Ian Ndlovu

THE instalment last week explored the basic qualities that define a nation, that is, any society.

A case was made that many societies or nations are crumbling because economic and socio-cultural changes have undermined the expression of genuine love and conscience among citizens.

One major attribute of the so-called modern world is the predominance of self-interest and unbridled materialism as driving forces of human activities including economic activities.

The results over the years are evident for all to see in the co-existence of butter mountains in developed countries with the chronic poverty of many developing economies.

It would have been better if advanced economies shared their butter mountains with emerging economies.

The major problem is that those countries that have a lot to offer to the world just keep accumulating economically scarce resources instead of ensuring that they are distributed optimally worldwide.

Poverty and malnutrition in Africa, Asia and South America are multi-billion dollar industries for many developed countries in the sense that foreign non-governmental organisations actually boost rates of employment of their mother countries through the deployment of personnel ostensibly to alleviate lack.

There are few scholars who can dispute the fact that for many African countries to pull out of poverty, external help is needed.

After all is said and done, developed countries, especially of the western hemisphere, are where they are because they siphoned resources from developing countries during the time of the slave trade and colonialism.

This implies that it is the moral duty of developed nations to help developing countries emerge from protracted economic problems and crises.

Nevertheless, much of the burden to pull out of the underdeveloped state lies on developing countries themselves.

Knowledge refers to the body of data, information, facts or experiences that have been gathered or accumulated by a person or people in their interaction with the external environment.

Knowledge facilitates interaction with the world in which all people live.

In the absence of knowledge, it is not possible for any person to harness resources that are available in the natural, economic and social environments.

It is a fact of life in many nations that knowledge is power because those who are powerful in society happen to know something that the weak or dominated do not know or do not appreciate.

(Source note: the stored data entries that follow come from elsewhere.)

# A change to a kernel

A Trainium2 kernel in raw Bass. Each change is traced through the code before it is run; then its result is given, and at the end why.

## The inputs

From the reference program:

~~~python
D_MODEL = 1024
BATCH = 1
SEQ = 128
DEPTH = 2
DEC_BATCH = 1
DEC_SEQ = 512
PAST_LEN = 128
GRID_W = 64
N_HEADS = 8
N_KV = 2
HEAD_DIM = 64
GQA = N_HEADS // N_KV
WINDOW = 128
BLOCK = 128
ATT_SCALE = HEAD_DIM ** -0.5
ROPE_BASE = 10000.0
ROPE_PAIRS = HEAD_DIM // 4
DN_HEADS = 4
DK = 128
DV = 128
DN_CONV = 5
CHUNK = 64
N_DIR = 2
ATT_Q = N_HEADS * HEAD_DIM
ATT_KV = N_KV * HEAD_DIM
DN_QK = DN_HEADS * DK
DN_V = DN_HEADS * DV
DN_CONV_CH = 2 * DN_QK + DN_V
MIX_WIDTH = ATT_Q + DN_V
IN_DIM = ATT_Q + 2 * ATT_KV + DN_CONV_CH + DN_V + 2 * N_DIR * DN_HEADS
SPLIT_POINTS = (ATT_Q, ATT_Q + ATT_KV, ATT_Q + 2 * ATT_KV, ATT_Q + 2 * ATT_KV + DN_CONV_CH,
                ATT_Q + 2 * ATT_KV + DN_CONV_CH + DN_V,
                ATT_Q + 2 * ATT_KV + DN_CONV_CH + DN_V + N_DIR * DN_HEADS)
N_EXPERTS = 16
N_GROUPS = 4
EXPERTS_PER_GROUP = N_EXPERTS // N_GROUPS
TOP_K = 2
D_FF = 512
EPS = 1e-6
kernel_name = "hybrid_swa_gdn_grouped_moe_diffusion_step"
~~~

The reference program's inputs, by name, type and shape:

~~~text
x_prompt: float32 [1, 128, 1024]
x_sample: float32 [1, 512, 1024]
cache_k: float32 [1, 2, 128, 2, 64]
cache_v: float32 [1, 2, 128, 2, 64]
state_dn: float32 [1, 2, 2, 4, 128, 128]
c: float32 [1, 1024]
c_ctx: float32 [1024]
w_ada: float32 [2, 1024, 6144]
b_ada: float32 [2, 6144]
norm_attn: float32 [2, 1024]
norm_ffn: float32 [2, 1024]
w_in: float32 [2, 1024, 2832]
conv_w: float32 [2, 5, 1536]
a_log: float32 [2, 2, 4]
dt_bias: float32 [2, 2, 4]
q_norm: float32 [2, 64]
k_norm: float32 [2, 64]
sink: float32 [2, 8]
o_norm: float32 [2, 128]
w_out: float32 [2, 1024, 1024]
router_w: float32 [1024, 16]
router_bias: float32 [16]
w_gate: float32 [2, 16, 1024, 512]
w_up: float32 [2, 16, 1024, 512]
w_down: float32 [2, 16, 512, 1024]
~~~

Knowledge is so important because of its direct relationship with capacity.

It is impossible to increase or enhance the capacity of a people without changing their world view or body of knowledge.

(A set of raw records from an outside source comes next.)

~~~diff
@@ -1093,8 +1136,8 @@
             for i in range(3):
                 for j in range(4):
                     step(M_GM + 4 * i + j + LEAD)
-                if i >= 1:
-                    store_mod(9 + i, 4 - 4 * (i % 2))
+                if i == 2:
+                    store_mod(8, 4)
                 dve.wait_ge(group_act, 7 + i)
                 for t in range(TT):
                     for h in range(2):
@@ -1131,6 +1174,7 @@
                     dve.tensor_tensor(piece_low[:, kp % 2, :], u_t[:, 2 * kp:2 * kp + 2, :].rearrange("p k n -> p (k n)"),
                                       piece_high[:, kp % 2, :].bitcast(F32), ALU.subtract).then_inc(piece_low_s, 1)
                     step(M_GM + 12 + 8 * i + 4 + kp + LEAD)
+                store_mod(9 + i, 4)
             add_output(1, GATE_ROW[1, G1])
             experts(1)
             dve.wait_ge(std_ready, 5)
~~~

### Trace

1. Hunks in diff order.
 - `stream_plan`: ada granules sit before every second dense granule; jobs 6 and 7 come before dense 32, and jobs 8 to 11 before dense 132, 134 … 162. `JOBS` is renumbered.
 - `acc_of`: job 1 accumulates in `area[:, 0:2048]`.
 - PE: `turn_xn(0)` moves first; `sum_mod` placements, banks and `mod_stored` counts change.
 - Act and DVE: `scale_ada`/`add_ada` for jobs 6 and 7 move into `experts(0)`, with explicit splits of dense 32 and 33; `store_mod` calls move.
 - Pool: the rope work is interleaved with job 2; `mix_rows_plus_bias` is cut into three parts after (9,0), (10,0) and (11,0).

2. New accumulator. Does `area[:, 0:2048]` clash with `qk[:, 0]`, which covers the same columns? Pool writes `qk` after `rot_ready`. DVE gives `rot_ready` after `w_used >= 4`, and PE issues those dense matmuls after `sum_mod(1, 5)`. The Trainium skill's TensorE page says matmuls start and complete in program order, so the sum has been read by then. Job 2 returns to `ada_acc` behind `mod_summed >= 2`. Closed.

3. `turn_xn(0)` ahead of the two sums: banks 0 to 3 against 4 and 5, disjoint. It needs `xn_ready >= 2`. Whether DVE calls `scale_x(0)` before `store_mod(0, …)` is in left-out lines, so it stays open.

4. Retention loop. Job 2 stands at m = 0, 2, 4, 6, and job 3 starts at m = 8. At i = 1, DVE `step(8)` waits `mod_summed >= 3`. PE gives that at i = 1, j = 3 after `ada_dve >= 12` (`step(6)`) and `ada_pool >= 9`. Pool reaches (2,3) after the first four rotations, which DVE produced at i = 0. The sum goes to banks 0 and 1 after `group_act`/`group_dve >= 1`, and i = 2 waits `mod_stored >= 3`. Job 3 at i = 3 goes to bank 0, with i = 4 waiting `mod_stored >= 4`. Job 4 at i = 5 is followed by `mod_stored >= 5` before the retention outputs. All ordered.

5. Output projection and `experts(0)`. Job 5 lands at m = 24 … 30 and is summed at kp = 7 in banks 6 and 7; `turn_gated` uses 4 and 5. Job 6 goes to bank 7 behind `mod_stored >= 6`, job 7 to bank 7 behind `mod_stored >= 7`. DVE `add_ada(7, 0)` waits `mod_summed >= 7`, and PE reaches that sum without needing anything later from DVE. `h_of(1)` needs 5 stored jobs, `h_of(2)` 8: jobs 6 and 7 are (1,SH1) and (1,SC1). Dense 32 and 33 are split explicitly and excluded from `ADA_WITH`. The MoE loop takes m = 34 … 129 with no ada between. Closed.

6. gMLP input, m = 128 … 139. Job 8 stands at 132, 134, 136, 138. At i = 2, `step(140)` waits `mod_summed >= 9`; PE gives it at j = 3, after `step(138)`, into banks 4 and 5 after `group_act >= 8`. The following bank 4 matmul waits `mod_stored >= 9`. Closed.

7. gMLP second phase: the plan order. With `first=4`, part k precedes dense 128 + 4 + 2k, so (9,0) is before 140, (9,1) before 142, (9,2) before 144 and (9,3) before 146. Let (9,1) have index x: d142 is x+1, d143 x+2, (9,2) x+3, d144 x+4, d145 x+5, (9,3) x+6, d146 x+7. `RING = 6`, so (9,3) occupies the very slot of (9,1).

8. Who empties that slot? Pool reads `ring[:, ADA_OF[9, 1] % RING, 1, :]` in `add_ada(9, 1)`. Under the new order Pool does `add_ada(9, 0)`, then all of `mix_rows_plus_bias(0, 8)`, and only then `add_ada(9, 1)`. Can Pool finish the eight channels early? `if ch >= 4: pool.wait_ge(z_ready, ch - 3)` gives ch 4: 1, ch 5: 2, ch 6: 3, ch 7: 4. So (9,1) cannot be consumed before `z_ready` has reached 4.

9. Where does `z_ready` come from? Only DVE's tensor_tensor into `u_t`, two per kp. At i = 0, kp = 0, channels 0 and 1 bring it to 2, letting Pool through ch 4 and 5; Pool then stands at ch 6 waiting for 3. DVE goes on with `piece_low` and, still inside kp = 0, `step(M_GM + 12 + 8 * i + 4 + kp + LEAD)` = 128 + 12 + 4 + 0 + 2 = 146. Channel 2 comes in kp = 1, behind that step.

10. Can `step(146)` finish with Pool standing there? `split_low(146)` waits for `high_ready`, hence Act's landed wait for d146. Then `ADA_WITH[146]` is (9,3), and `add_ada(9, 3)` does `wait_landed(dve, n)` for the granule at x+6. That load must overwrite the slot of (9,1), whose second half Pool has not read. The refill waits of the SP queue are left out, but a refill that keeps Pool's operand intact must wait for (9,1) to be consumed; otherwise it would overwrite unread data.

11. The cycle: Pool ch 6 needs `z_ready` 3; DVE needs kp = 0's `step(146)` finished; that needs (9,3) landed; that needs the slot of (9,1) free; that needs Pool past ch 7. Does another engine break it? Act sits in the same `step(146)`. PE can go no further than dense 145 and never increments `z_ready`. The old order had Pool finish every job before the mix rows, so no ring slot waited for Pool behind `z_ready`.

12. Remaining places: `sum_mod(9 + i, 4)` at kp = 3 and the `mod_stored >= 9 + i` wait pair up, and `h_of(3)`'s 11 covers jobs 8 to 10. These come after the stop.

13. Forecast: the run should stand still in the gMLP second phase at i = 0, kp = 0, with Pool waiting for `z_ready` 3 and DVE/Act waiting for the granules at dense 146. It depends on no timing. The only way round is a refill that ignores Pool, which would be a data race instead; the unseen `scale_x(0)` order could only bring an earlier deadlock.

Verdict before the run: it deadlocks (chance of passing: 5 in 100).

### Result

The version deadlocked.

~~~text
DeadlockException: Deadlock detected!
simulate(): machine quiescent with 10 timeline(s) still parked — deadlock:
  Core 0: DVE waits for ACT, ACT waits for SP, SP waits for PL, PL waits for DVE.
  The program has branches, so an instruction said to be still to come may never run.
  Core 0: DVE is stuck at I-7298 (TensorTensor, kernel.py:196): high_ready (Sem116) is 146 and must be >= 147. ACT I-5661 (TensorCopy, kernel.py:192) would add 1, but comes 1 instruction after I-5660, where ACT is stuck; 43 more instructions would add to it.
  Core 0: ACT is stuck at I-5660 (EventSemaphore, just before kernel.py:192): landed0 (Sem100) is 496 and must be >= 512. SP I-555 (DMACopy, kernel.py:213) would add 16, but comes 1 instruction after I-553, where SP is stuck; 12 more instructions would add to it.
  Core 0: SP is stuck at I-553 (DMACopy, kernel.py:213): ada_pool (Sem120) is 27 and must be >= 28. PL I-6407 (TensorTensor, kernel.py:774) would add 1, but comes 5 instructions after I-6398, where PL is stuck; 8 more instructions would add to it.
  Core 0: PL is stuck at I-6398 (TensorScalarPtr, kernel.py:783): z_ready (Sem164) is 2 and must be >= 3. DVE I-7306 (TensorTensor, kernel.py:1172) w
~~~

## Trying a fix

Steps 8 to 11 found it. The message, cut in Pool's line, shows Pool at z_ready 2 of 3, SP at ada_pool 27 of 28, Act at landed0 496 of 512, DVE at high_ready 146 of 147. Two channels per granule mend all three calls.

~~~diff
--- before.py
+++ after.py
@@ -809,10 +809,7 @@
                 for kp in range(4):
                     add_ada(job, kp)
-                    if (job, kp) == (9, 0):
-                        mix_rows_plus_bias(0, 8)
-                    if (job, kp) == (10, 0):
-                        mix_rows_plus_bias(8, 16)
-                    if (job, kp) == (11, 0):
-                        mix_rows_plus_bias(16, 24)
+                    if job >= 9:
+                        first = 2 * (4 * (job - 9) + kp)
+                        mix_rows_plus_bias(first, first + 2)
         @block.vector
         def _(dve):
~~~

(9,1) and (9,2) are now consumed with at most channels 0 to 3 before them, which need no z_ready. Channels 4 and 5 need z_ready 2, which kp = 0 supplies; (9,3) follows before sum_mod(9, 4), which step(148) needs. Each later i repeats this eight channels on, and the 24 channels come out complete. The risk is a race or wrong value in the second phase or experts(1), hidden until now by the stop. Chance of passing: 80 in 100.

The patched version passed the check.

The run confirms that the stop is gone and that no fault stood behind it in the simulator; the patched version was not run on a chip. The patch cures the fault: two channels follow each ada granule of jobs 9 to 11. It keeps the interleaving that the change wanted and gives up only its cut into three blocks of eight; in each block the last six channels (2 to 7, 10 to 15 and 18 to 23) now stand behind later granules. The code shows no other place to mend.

In most cases, capacity building processes involve imparting knowledge to vulnerable and underpowered (as opposed to disempowered) groups of people in society.

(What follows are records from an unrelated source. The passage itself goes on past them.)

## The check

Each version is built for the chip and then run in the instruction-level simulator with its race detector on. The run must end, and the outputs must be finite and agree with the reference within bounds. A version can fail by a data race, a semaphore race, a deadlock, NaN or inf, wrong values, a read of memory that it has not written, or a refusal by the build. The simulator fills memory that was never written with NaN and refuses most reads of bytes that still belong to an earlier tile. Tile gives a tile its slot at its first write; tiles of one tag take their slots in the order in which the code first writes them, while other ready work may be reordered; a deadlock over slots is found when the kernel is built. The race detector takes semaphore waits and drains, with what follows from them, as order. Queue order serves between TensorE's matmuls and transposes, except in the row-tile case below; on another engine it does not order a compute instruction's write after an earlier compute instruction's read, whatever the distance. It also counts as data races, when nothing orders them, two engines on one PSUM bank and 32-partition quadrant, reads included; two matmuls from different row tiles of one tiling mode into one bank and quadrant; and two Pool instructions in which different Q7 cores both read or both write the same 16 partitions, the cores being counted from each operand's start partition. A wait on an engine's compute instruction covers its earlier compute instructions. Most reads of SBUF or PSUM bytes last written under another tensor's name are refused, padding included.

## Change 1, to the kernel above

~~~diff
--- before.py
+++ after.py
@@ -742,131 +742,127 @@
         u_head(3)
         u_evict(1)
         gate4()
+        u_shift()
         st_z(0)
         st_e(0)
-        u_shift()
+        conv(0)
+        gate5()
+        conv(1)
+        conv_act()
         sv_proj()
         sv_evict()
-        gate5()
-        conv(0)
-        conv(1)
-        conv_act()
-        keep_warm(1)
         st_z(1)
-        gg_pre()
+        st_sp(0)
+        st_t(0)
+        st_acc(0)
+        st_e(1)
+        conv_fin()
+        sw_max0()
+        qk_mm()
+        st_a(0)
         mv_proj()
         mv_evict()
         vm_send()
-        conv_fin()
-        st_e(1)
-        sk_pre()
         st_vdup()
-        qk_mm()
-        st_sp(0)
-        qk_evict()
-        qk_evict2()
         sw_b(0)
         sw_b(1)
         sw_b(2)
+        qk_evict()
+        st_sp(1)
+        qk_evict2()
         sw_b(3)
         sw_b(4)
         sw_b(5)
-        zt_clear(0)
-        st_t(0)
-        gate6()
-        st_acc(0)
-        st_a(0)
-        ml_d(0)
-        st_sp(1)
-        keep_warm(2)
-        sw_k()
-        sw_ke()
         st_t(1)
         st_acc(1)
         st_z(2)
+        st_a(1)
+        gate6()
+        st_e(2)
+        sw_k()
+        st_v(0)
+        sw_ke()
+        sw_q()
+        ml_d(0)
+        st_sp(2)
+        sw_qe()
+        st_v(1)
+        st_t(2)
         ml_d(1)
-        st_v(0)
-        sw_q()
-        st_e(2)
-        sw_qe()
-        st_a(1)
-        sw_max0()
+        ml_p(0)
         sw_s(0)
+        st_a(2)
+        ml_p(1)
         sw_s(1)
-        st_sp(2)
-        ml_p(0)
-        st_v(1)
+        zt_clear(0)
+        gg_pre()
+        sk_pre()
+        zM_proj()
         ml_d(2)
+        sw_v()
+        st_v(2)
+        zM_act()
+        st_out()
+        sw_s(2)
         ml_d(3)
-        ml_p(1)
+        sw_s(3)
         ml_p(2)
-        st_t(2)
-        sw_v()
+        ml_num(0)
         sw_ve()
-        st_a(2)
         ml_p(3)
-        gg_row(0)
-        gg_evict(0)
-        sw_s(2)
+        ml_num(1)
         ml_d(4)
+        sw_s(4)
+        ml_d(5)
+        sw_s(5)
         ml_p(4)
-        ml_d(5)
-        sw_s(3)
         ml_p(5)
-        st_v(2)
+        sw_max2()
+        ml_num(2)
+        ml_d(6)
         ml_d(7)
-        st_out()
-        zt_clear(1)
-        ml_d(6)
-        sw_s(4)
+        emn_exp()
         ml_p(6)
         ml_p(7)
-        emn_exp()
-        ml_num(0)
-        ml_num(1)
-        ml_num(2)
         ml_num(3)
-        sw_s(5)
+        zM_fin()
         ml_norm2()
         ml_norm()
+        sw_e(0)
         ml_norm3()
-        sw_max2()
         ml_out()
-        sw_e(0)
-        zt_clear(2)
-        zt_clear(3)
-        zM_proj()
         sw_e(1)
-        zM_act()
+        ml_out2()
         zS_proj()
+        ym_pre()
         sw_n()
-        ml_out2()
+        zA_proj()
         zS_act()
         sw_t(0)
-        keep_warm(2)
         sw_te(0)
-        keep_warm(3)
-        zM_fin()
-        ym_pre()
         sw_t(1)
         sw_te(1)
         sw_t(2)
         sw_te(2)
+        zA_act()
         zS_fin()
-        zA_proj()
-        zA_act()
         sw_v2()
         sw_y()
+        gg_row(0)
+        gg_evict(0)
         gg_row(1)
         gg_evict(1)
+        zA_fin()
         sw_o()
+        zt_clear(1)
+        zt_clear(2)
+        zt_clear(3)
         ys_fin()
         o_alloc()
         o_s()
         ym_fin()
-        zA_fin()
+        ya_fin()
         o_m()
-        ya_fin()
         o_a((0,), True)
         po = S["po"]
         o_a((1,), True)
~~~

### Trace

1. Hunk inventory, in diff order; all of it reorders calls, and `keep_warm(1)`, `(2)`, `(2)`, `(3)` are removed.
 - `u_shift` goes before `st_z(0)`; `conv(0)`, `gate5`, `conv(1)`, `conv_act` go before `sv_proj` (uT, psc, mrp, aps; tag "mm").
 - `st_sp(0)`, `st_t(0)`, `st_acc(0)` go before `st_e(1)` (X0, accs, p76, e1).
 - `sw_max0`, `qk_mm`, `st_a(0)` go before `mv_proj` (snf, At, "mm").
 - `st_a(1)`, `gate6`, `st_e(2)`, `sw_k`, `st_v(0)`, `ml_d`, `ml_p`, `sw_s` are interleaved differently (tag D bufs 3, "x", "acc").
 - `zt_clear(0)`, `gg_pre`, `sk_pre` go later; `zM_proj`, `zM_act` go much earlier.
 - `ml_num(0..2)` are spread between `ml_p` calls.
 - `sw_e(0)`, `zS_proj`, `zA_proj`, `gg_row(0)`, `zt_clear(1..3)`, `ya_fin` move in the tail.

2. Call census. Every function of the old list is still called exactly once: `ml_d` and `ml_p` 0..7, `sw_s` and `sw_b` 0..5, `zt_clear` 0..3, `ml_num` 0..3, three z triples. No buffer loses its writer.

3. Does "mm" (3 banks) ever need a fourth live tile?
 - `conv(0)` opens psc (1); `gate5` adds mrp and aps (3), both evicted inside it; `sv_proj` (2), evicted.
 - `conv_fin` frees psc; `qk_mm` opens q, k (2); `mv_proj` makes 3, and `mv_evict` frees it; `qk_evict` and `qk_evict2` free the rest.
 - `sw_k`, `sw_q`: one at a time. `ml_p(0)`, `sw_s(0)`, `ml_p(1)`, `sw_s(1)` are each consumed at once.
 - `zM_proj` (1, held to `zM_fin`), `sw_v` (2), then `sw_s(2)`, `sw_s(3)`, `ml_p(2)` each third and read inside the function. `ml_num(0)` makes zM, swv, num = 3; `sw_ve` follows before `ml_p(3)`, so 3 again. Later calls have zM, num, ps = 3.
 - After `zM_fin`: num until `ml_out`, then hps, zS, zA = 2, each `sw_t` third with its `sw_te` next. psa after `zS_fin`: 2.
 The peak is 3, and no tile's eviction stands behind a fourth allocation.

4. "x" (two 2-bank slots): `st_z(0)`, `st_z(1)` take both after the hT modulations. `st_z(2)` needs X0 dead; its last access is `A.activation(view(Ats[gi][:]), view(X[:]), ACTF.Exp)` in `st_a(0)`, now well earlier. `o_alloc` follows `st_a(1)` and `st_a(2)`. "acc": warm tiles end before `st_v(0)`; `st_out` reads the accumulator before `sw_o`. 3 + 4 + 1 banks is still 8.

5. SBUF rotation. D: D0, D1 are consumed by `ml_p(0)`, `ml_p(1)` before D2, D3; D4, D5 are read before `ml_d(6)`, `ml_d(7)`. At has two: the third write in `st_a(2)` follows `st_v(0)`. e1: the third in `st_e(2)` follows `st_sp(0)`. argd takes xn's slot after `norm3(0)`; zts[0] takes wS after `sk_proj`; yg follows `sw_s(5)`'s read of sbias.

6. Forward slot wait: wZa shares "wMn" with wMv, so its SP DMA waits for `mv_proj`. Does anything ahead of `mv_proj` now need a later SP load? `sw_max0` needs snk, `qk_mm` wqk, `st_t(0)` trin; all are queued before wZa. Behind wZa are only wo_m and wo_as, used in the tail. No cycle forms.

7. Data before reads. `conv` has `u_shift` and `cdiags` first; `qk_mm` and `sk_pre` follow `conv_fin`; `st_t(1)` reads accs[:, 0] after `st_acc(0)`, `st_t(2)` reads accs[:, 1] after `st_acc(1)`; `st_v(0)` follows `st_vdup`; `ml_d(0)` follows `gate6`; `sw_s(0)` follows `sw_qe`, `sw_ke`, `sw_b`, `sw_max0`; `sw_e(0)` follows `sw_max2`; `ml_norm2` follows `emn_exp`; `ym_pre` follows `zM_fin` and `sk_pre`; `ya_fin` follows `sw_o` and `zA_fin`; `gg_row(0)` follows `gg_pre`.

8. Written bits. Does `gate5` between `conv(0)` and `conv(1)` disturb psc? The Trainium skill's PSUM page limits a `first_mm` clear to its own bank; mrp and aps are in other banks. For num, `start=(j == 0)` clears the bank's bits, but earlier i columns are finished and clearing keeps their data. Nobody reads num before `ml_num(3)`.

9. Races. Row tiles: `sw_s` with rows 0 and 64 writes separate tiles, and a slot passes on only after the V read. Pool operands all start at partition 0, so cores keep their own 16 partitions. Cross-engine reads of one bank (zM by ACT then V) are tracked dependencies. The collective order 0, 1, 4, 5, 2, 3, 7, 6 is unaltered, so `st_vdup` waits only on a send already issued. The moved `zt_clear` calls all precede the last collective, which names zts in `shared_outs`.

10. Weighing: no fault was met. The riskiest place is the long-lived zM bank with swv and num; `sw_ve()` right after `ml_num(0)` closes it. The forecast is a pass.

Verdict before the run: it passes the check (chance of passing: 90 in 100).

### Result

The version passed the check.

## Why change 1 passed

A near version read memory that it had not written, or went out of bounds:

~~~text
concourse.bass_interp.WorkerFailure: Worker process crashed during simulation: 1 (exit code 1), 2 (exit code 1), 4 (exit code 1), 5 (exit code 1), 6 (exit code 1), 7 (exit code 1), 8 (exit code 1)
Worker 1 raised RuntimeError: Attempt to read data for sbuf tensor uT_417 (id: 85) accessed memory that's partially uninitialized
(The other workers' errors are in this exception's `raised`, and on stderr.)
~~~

Knowledge by nature is dynamic, that is, genuine knowledge is always in a state of flux because incessant changes which are part of life make knowledge intermediate instead of being ultimate.

Knowledge is also always in a state of flux because reality is both complex and always changing.

If reality was static, it would be possible to know things as they are. If things were known as they are, it is reasonable to believe that there would be no room to acquire further knowledge.

The main feature of modern society is the importance of knowledge as an economic resource.

Countries that leverage their production processes on advances in information communication technologies (ICT) are highly likely to grow economically.

ICT has conferred competitive or comparative advantage to economies such as China, Japan, Hong Kong and Vietnam.

A clear ICT policy and the mainstreaming of ICT into all economic and business activities are strategies which may offer many African countries including Zimbabwe the hope to advance economically.

Power means many things to many people. To a politician power is the ability or capacity to exert influence or control over people.

To a businessperson power may be the capacity to command a consistent share of the market for a product or service. To a pastor power is spiritual or social influence over people usually through persuasive means.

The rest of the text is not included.